# ACTIVITY
Every line containing "start" should be identified and copied from the data below.

[Saved data entries]
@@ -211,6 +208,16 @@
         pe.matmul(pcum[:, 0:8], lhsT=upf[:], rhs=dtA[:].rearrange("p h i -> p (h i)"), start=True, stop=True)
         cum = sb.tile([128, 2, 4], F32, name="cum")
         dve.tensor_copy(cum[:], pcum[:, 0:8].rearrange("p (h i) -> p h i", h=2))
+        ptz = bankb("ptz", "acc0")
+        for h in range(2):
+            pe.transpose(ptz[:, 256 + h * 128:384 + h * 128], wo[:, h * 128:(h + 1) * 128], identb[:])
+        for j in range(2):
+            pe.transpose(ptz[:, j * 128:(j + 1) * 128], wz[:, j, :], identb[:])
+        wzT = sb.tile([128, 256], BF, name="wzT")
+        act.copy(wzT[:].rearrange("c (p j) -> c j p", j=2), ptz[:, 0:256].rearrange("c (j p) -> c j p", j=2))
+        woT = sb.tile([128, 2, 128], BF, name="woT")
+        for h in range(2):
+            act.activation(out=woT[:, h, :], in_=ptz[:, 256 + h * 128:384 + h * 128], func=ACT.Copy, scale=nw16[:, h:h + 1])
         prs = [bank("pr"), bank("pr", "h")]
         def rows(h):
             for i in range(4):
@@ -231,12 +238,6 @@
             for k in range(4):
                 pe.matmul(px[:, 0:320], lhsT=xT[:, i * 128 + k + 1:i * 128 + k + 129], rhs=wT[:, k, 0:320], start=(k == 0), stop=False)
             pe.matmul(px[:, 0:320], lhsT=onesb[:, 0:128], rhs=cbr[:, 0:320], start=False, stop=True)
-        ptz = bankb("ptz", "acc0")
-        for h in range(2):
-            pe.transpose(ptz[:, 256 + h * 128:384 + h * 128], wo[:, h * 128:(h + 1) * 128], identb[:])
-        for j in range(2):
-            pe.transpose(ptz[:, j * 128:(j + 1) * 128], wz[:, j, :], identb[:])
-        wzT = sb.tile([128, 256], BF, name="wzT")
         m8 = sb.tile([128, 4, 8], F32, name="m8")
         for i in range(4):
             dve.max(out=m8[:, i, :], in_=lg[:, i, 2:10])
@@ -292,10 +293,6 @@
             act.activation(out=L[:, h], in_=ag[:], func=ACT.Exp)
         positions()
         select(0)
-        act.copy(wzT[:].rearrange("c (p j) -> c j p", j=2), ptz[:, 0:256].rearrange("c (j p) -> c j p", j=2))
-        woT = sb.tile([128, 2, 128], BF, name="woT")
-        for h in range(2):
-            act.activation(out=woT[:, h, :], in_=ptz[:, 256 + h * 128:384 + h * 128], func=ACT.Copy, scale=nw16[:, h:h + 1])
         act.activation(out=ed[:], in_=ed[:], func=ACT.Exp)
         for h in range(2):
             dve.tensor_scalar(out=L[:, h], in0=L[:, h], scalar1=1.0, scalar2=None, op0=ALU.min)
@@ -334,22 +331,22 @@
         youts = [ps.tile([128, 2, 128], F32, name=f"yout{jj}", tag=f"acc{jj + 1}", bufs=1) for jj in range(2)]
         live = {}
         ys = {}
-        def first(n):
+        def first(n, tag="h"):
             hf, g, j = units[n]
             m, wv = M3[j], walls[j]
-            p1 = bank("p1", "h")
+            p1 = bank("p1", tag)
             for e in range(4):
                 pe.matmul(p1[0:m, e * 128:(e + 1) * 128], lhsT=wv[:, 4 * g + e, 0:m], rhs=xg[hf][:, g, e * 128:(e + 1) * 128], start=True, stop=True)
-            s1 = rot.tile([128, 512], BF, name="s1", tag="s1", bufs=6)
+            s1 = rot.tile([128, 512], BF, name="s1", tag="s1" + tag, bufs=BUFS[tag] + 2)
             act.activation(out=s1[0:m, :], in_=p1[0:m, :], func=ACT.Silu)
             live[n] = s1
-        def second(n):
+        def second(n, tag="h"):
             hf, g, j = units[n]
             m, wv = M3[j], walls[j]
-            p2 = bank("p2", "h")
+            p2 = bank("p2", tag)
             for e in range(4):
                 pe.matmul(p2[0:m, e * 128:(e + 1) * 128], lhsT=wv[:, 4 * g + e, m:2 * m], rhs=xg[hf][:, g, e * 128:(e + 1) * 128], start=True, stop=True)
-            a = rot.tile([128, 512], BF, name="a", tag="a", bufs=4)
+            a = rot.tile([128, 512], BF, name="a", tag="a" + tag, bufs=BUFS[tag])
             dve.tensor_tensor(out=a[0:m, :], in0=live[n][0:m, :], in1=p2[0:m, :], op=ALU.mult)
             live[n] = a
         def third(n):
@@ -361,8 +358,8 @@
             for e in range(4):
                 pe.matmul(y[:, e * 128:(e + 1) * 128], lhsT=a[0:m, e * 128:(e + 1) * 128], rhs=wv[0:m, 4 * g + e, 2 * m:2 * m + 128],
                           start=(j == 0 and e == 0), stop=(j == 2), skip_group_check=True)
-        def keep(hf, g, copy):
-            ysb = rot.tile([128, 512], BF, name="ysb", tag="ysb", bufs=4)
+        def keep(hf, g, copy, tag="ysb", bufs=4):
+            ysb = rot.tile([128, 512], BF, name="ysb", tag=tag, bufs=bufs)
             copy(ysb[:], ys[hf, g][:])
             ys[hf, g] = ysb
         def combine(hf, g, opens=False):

# OUTPUT
         pe.matmul(pcum[:, 0:8], lhsT=upf[:], rhs=dtA[:].rearrange("p h i -> p (h i)"), start=True, stop=True)
                 pe.matmul(px[:, 0:320], lhsT=xT[:, i * 128 + k + 1:i * 128 + k + 129], rhs=wT[:, k, 0:320], start=(k == 0), stop=False)
             pe.matmul(px[:, 0:320], lhsT=onesb[:, 0:128], rhs=cbr[:, 0:320], start=False, stop=True)
                 pe.matmul(p1[0:m, e * 128:(e + 1) * 128], lhsT=wv[:, 4 * g + e, 0:m], rhs=xg[hf][:, g, e * 128:(e + 1) * 128], start=True, stop=True)
                 pe.matmul(p2[0:m, e * 128:(e + 1) * 128], lhsT=wv[:, 4 * g + e, m:2 * m], rhs=xg[hf][:, g, e * 128:(e + 1) * 128], start=True, stop=True)
                           start=(j == 0 and e == 0), stop=(j == 2), skip_group_check=True)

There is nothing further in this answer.